Book cover: Bloomsbury Publishing


“I got my period when I was ten, and I’d been reading Judy Blume books for a while so I knew it was coming,” said Tanaïs. “And when it came, I wasn’t prepared for it anymore.” A 2011 American Association of University Women (AAUW) school survey shows that early development is the most common attribute of sexually harassed students, followed closely by perceived prettiness.

“You sort of feel alien in your own skin and ashamed for existing,” said another woman I interviewed. “Being a busty eleven-year-old was difficult,” said another. “My breasts were a burden to me. I felt ashamed of them because of the constant comments and attention they got from everyone of all ages.” “In my cultural milieu of Bangladeshi people living in America,” explains Tanaïs, “being light-skinned and slender and straight as a fucking arrow is beautiful . . . I knew very early on: I’m not a light-skinned, skinny, fuckin’ straight-as-an-arrow bitch. I’m not that person at all.” She goes on, “I had very thick Coke-bottle glasses, braces, hairy upper lip and legs, acne, and an adolescent, emerging voluptuous body—my face didn’t change until four or so years later.”

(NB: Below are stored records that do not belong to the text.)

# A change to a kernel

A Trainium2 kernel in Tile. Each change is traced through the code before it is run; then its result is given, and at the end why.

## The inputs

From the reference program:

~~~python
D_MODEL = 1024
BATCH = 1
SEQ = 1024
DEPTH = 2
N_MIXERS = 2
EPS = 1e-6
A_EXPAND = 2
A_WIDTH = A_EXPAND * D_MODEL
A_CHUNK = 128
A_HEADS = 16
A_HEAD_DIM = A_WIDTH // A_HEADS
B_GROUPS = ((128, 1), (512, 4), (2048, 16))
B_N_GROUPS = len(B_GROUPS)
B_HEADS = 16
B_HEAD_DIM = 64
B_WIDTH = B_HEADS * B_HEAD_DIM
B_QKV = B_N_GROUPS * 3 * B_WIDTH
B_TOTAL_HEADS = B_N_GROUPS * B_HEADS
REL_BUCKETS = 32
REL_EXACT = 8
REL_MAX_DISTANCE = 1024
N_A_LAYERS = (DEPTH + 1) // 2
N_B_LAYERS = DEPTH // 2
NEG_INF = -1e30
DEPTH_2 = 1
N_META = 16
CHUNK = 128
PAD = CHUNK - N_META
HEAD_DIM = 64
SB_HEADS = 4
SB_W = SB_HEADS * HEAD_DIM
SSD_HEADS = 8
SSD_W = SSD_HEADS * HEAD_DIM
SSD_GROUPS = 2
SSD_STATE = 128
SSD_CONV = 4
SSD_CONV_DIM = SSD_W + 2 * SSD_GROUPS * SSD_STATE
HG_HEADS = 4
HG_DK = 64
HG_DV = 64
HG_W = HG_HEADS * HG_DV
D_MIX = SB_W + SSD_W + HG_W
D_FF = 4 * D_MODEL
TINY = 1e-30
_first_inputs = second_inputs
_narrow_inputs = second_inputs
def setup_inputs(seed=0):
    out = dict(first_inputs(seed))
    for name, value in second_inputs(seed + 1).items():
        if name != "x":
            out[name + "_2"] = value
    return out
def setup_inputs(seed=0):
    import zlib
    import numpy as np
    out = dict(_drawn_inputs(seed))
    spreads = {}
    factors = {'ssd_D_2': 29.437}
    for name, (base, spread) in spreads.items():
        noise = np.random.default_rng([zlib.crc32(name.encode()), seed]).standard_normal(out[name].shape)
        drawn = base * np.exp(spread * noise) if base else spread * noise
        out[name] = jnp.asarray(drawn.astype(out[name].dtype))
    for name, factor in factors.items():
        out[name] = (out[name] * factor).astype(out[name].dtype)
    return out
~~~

Most of the literature on this topic, including a 2009 Social Psychology Quarterly article, “The Double Standard and Adolescent Peer Acceptance,” finds that “the term ‘slut’ is typically applied by females to other females whose bodies or behaviors deviate from group norms. Exotic beauty or premature physical development may then be enough to threaten the status quo and result in a girl’s exclusion from female peer groups.”

“‘Shame’ is the word I keep coming back to,” Tanaïs, who is strikingly beautiful, continues. “The way that my body developed did make me feel shame in that space . . . I felt undesired by all, since South Asians were considered ugly and unfuckable, and I suspected a list circulating about the ugliest girls in middle school included me.” She adds, “In ’90s heroin-chic white hegemonic beauty standards America—without Black women and Bollywood (even with its light-skinnedness) I’m not sure I’d ever come to find my beauty.”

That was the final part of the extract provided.